= Treaty of Rheinfelden =

1283 treaty establishing succession for the House of Habsburg

The Treaty of Rheinfelden (Rheinfelder Hausordnung) was the first Habsburg order of succession, concluded on 1 June 1283 at the Imperial City of Rheinfelden.

Rudolph of Habsburg had been chosen as King of the Romans in 1273 and had defeated his rival Ottokar II of Bohemia who was killed at the 1278 Battle on the Marchfeld. Ottokar's son Wenceslaus II retained the Bohemian Kingdom, while Ottokar's estates in Austria, Styria, Carinthia and Carniola fell back to the Holy Roman Empire.

King Rudolph had reached an agreement with the prince-electors to award these territories to his sons and, at the Diet of Augsburg in 1282, Albert I and his brother Rudolph II "jointly and severally" received Austria, Styria, Carniola and the Windic March.

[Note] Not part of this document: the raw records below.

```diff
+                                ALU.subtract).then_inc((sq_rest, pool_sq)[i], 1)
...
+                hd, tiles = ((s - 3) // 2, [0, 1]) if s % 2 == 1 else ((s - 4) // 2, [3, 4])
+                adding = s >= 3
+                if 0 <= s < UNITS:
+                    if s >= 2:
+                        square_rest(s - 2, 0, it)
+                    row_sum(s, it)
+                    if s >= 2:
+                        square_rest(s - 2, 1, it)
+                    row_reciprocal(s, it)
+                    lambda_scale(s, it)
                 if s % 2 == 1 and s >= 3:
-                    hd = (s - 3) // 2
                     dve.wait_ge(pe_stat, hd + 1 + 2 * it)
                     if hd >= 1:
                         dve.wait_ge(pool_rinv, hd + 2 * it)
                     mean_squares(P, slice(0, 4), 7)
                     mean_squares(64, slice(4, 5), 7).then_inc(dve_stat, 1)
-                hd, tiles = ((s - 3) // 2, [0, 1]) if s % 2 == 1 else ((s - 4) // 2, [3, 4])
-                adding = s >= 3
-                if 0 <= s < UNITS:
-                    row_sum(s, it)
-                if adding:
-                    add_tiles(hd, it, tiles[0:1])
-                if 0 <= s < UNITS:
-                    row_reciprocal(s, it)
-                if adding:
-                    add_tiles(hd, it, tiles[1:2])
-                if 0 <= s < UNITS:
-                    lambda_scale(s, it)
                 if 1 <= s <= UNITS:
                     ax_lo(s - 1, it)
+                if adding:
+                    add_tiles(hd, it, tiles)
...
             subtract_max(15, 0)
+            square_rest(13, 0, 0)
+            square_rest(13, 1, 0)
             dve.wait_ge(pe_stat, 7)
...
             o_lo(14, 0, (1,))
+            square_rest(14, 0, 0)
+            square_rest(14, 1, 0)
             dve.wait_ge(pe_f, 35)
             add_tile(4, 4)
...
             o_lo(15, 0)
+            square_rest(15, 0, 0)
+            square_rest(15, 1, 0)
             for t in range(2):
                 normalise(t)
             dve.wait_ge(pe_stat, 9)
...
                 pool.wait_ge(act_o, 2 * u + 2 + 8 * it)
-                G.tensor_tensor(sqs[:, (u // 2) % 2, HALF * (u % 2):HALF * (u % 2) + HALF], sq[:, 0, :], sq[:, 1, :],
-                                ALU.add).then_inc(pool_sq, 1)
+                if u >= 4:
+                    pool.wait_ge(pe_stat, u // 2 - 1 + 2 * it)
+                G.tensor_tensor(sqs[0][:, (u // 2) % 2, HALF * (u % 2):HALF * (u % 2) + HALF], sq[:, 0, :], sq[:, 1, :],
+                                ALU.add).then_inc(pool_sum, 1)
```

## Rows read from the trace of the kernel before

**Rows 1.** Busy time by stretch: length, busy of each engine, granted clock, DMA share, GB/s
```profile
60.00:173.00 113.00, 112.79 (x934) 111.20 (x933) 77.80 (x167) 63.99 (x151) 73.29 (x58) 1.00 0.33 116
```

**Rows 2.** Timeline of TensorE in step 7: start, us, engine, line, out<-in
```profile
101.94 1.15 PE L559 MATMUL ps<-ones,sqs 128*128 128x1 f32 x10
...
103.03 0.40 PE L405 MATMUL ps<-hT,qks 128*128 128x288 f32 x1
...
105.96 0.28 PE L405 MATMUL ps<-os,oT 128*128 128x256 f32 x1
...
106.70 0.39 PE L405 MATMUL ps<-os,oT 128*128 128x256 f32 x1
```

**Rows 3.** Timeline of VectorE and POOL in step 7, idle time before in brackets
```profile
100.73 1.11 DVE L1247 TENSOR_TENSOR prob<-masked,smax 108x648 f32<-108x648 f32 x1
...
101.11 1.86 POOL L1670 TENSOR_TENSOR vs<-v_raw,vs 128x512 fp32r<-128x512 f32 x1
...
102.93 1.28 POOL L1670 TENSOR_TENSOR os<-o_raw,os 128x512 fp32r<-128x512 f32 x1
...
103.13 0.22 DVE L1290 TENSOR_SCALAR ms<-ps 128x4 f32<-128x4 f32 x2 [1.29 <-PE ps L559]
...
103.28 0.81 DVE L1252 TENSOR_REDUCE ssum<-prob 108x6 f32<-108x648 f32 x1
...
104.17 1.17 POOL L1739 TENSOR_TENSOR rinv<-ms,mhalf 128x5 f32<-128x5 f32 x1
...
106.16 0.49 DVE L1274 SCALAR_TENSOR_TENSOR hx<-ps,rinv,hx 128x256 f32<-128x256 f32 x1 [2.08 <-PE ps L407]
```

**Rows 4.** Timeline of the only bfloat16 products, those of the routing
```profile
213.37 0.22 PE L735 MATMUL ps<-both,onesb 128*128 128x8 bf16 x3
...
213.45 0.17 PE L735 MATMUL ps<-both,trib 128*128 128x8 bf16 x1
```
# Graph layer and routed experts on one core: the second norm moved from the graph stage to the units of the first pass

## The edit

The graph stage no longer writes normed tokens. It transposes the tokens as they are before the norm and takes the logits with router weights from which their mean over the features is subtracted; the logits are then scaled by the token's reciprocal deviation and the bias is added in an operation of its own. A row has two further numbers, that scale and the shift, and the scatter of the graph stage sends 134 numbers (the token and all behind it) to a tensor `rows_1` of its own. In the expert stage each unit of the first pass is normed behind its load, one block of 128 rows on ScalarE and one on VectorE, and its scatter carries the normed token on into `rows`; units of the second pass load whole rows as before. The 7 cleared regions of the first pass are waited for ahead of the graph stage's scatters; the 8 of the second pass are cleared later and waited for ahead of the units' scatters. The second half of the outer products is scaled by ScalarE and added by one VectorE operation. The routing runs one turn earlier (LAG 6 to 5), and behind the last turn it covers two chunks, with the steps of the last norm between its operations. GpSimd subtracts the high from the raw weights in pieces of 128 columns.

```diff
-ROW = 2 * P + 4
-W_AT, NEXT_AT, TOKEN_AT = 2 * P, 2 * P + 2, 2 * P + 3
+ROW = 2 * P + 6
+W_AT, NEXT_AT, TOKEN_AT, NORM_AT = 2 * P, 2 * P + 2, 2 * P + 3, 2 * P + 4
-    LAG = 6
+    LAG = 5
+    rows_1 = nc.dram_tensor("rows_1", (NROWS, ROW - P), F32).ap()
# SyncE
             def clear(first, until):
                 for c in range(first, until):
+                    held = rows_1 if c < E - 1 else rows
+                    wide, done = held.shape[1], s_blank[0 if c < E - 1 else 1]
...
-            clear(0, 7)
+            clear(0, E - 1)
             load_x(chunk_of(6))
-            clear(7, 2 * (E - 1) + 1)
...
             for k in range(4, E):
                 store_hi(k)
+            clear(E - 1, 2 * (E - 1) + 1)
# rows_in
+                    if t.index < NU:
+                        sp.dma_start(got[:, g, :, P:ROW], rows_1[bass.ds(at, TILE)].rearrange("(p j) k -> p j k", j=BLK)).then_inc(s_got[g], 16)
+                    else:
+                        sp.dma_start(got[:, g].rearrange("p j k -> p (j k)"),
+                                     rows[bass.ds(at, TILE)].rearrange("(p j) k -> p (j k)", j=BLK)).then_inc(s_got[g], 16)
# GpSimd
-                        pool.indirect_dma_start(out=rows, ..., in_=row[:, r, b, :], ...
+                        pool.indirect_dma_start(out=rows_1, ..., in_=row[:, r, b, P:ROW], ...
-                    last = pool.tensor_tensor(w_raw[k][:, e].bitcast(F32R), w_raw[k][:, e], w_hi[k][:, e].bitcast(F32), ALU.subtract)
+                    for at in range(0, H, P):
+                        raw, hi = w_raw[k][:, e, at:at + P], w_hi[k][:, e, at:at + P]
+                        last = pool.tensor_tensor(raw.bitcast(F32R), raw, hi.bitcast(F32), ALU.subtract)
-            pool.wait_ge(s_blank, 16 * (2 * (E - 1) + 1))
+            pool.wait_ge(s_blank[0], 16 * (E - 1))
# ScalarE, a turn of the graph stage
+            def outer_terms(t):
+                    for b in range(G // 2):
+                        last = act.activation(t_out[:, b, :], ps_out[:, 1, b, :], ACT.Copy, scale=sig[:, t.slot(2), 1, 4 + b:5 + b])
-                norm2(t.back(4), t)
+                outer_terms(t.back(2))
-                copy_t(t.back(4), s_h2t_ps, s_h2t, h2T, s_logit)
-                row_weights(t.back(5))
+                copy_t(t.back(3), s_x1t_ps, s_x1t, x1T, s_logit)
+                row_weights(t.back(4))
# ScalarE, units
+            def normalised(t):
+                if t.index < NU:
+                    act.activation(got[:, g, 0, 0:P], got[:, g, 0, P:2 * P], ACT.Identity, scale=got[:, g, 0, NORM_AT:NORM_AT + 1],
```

However, in 1286, Meinhard II of Gorizia-Tyrol became Duke of Carinthia as recompensation for supporting King Rudolph against Ottokar, and also received Carniola and the Windic March as fiefs.

Deviating from these decisions, the Rheinfelden Treaty set down the primogeniture order: then eleven-year-old Duke Rudolph II had to waive all his rights to the thrones of Austria and Styria to the benefit of his elder brother Albert I. According to the terms of the agreement, Rudolf should receive some territories in Further Austria in return but was never compensated until his death in 1290. This fact induced his son John Parricida to murder Albert in 1308.

The adoption of the primogeniture right crucially strengthened the Habsburg influence within the Holy Roman Empire as it allowed the dynasty to constitute a compact allodial territory (Hausmacht) that it could rely on. It nevertheless did not prevent the partition of the Habsburg lands by the 1379 Treaty of Neuberg.